America’s last remaining uranium mill, located in Blanding, has been violating federal safety standards, a regional environmental group has charged in federal court.
The Grand Canyon Trust, which has long opposed uranium mining near the Grand Canyon, has filed its intent to sue in Utah Federal District Court. At issue is whether the White Mesa uranium mill is operating outside of the law and contaminating the area with high radiation and dust levels. Taylor McKinnon is the energy program director of the Trust.
"Agencies aren’t enforcing, and citizens need to. That’s what’s happening here. Utah isn’t doing its job, so we’re going to do that job.”

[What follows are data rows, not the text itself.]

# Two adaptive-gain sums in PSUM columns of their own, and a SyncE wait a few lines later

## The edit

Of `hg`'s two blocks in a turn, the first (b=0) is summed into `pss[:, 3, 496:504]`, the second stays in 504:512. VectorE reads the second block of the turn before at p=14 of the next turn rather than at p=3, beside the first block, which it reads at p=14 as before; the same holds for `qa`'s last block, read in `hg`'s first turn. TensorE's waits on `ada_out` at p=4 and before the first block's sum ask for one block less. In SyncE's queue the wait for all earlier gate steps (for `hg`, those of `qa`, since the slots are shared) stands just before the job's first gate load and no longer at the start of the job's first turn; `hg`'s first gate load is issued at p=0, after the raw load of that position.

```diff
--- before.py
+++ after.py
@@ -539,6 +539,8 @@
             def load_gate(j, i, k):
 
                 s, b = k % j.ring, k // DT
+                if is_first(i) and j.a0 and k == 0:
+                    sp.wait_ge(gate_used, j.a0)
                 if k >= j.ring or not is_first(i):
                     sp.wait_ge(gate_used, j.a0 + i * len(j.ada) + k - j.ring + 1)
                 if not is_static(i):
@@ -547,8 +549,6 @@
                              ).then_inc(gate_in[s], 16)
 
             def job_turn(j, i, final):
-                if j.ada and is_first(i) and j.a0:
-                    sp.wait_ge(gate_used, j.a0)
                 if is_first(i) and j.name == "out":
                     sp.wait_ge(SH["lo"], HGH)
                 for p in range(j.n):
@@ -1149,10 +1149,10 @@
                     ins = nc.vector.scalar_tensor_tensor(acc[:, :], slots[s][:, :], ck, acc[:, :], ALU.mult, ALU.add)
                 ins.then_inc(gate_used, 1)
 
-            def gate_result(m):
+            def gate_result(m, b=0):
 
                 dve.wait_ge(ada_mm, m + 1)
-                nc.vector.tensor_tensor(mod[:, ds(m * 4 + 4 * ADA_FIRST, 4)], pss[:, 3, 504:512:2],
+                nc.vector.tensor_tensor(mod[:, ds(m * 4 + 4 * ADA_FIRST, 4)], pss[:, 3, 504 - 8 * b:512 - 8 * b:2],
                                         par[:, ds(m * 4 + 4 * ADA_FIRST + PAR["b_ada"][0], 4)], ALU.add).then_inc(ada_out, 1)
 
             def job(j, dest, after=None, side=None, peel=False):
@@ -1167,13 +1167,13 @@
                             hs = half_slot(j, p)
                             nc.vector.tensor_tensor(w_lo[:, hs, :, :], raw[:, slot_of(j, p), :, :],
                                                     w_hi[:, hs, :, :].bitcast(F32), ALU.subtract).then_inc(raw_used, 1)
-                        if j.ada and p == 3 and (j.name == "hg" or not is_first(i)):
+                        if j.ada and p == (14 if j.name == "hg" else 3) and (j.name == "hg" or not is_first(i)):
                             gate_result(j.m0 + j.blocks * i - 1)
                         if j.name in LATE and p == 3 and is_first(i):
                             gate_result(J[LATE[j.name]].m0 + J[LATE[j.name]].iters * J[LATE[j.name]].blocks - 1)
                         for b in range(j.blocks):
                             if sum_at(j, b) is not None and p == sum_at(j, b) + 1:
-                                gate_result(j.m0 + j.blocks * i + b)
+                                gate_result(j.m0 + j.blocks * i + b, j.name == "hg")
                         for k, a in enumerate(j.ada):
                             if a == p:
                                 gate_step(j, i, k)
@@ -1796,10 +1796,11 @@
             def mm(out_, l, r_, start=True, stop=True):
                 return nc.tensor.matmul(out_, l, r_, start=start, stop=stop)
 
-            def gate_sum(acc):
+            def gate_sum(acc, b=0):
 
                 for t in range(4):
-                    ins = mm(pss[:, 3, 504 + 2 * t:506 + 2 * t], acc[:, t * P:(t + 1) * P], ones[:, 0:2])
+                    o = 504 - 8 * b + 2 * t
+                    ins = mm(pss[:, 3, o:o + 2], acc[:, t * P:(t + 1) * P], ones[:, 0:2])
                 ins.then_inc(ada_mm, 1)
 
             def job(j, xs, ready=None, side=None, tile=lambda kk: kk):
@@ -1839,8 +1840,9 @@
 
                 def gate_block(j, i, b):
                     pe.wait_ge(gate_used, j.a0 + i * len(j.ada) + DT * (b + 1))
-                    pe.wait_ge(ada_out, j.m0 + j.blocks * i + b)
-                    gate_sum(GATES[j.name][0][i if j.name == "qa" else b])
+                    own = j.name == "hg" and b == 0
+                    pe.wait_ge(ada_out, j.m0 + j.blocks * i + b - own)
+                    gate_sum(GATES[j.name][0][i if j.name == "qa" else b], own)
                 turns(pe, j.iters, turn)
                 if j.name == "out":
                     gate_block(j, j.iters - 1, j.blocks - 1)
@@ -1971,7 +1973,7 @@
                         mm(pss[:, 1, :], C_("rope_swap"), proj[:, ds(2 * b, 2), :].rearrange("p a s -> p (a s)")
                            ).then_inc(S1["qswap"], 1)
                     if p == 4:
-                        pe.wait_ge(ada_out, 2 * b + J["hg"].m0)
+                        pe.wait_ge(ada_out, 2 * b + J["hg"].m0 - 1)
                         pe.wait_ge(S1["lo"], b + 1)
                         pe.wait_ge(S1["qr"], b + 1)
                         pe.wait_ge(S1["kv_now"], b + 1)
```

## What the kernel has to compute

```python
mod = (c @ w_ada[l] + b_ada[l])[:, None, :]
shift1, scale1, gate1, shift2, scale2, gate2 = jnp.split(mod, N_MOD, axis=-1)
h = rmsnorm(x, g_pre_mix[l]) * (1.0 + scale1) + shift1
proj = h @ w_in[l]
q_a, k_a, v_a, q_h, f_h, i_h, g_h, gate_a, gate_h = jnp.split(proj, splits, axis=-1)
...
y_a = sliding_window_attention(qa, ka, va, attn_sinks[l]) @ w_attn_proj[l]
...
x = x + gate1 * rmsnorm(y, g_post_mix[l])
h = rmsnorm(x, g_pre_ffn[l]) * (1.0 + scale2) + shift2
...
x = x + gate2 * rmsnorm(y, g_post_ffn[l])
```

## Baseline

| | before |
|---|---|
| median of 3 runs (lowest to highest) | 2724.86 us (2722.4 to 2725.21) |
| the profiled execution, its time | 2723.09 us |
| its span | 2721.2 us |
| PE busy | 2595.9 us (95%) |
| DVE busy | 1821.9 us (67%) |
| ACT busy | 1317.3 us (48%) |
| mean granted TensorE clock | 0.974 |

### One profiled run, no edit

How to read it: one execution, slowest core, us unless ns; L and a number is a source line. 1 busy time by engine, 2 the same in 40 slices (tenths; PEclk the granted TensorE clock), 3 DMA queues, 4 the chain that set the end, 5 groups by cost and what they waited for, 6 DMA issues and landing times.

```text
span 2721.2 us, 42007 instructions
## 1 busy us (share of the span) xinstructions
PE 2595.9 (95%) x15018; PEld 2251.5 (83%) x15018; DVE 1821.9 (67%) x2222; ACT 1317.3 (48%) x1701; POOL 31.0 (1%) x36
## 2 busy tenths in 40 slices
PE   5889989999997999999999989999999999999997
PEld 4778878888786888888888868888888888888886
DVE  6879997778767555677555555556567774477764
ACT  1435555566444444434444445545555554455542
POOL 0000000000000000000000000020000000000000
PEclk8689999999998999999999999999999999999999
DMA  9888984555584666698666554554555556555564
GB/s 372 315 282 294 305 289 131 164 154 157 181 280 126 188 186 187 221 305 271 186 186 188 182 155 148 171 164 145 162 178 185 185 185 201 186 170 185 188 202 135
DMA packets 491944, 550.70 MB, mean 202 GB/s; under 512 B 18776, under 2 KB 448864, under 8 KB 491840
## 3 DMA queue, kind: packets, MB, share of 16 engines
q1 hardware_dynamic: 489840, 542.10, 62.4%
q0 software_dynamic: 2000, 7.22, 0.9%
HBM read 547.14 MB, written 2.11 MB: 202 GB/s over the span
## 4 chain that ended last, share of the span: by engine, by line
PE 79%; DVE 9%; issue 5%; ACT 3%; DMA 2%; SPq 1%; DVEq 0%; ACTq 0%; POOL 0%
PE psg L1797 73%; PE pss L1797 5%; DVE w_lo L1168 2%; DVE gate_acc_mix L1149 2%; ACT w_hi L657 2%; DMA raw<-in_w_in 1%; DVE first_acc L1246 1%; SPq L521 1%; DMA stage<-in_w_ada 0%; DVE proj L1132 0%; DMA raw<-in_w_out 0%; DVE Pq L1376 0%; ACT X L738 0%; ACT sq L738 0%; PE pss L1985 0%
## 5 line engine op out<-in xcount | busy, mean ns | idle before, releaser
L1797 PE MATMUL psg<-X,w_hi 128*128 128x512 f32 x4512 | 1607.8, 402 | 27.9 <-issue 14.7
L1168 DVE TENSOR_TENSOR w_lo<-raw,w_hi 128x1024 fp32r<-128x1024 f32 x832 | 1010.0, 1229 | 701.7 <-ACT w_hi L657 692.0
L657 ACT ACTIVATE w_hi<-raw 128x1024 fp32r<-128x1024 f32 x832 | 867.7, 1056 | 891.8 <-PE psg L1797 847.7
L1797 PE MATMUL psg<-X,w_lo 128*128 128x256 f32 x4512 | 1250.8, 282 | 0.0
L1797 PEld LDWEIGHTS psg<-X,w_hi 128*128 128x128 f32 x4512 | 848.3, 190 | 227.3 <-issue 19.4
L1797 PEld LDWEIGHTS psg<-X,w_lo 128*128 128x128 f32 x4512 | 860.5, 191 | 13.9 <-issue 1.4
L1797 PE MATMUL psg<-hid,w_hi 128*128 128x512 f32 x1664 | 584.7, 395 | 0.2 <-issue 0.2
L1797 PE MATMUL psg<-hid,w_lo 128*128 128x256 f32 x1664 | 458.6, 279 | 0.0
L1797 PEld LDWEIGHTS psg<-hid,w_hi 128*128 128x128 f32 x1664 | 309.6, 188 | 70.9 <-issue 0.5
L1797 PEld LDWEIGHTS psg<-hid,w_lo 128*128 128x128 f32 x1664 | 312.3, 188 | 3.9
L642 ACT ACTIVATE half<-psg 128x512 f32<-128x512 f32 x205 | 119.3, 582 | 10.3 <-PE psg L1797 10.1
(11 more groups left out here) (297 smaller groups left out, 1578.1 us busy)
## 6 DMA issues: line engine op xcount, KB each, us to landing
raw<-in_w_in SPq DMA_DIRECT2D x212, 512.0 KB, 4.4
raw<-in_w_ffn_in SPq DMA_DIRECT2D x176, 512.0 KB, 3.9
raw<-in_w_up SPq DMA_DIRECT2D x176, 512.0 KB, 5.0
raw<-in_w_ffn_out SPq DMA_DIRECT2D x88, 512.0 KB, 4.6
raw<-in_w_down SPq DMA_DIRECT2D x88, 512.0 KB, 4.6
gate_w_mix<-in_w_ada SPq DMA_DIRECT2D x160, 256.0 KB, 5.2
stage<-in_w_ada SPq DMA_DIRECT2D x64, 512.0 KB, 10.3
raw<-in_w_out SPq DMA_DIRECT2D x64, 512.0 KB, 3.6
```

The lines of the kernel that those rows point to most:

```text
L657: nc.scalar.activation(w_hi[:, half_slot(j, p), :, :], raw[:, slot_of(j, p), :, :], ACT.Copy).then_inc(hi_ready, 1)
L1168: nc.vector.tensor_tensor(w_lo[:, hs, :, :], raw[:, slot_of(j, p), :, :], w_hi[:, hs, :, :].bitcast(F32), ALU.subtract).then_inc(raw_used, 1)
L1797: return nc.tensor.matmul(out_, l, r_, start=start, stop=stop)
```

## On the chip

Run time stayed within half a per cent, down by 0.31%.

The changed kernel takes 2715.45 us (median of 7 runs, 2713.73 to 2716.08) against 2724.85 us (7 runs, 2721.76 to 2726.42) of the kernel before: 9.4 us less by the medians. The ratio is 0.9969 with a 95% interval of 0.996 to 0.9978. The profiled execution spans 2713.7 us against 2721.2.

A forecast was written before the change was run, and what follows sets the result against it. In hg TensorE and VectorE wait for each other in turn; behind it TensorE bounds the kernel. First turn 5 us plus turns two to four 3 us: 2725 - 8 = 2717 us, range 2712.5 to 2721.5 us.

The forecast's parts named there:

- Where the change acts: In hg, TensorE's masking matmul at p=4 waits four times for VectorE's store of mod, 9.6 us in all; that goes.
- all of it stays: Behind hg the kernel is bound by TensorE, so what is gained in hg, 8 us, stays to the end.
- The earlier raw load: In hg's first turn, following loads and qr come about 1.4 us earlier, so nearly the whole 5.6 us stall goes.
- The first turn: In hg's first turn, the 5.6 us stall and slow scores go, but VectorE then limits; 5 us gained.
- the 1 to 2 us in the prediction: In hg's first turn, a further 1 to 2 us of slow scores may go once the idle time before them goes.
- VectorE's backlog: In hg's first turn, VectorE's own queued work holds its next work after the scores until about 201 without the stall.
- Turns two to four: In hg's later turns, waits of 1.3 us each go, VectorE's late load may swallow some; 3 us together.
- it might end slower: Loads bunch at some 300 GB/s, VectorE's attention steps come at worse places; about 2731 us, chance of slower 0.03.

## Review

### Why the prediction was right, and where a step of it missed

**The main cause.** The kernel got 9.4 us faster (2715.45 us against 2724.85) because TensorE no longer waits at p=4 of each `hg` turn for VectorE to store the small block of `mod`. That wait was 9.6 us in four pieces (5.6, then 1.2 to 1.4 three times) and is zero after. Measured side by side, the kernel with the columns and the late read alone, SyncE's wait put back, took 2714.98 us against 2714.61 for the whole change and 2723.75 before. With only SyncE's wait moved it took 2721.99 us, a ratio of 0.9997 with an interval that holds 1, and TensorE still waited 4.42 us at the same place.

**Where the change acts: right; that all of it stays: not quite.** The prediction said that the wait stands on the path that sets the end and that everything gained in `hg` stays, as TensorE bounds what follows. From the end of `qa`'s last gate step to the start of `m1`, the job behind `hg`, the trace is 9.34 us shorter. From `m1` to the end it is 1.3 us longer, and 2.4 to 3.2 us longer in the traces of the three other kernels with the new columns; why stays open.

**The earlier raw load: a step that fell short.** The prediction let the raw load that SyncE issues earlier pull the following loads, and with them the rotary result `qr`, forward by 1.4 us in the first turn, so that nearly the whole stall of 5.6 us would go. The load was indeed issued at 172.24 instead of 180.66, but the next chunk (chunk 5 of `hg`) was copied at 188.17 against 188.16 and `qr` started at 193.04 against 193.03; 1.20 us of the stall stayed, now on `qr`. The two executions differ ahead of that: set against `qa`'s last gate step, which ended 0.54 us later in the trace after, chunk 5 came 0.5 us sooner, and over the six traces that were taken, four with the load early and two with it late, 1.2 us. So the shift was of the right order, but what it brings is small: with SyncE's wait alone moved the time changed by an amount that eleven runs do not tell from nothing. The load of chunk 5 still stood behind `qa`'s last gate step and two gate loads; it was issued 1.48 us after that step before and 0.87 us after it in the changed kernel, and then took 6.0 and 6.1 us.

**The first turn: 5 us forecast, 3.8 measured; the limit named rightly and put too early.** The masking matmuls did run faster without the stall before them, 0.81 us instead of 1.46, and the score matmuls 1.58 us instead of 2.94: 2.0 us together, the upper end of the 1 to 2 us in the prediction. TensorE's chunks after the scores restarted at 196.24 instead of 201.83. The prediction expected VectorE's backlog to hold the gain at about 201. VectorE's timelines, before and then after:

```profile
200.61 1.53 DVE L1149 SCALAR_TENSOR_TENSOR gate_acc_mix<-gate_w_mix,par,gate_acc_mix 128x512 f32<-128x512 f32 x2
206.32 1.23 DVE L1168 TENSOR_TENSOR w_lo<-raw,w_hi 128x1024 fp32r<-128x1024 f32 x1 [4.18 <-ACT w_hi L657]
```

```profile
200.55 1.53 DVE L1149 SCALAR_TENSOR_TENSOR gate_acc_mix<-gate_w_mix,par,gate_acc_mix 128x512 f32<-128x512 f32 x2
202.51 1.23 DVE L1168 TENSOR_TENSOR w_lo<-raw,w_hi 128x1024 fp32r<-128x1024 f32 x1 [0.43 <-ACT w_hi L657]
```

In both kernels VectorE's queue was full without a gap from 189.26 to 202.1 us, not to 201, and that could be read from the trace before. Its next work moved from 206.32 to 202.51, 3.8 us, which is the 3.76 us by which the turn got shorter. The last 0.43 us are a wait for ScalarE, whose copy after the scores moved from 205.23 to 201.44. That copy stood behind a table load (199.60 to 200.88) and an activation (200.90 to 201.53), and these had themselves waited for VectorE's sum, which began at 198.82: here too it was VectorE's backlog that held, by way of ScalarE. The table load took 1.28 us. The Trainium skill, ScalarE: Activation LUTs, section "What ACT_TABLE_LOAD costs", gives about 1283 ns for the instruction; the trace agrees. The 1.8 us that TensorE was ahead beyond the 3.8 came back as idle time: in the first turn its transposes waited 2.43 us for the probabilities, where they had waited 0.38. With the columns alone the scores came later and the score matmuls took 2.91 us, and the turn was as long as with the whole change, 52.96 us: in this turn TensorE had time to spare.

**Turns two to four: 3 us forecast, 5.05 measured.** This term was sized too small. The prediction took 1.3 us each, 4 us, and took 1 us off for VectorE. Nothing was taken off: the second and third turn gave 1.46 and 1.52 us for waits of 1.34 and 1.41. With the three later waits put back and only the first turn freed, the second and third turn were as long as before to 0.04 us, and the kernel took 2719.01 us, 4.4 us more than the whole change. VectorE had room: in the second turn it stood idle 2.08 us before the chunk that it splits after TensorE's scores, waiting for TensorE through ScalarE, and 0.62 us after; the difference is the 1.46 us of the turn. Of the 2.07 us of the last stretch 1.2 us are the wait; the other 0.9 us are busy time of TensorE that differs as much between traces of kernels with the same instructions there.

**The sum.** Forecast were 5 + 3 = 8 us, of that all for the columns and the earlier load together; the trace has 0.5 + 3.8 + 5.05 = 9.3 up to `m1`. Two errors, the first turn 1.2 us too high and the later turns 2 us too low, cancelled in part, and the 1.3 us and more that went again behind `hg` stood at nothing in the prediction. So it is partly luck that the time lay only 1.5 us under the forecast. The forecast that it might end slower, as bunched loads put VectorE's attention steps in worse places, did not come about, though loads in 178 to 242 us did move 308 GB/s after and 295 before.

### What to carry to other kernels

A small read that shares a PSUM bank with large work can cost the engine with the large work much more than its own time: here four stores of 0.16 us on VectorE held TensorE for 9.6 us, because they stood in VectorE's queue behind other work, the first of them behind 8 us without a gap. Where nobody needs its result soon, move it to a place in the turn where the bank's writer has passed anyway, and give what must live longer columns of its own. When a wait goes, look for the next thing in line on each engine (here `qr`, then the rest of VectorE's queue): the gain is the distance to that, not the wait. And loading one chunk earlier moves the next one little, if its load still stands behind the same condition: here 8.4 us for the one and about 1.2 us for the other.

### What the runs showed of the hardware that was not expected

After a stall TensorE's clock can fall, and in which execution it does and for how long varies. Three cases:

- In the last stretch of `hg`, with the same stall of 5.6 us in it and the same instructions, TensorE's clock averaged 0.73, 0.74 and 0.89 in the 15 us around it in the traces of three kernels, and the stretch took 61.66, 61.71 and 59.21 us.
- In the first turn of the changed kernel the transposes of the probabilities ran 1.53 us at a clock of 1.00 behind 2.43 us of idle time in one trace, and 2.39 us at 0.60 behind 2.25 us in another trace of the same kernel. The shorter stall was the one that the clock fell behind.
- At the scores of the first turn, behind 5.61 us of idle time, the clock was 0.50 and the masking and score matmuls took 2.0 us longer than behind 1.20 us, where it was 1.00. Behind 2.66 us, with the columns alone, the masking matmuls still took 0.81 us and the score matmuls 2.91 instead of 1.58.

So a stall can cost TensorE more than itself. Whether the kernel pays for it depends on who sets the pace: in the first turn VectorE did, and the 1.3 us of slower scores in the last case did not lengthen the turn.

McKinnon says monitoring has established that federal standards for radon emissions have repeatedly been violated.
“We think these are pretty clear numerical violations. There’s not a lot of wiggle room. Based on monthly reports, those emissions have now exceeded the standard two years running,” he said.
The majority of material processed at the White Mesa mill is not uranium ore, but contaminated materials from superfund sites all across the US. By one estimate, each year 800,000 tons of radioactive waste is created, which now resides in five containment ponds. McKinnon says this goes against standard practices.
“Uranium mills are required to have no more than two impoundments. This facility has many more than that. These are requirements that are set forth in law and regulations for the purpose of ensuring that the facility does not emit radiological pollution, and to ensure that cleanup happens on an ongoing basis, rather than cleanup needs accumulating, and a potential big cleanup being necessitated if they close down. These are laws and regulations that were designed on the heels of the last big uranium cleanup in our region that has involved mill cleanups in Moab and Mexican Hat and Shiprock and Tuba City, the list goes on,” McKinnon said.
The company that operates the Blanding mill is Energy Fuels, the same company that won approval for, and then abandoned plans for building another uranium mill in Colorado’s Paradox Valley.
“What Energy Fuels right now is proposing to do is put the mill on standby. So there’s a paradigm here where the mill can purportedly be turned on and off over time, without ever having to be subject to full closure and reclamation,” McKinnon said.
Energy Fuels has declined to discuss the lawsuit, but issued a statement that the “issues are being addressed,” and that there have been “no violations” at the mill.
The White Mesa Mill is near the village of White Mesa, home to 300 members of the Ute Mountain Ute tribe, which has opposed permits for the mill at every turn.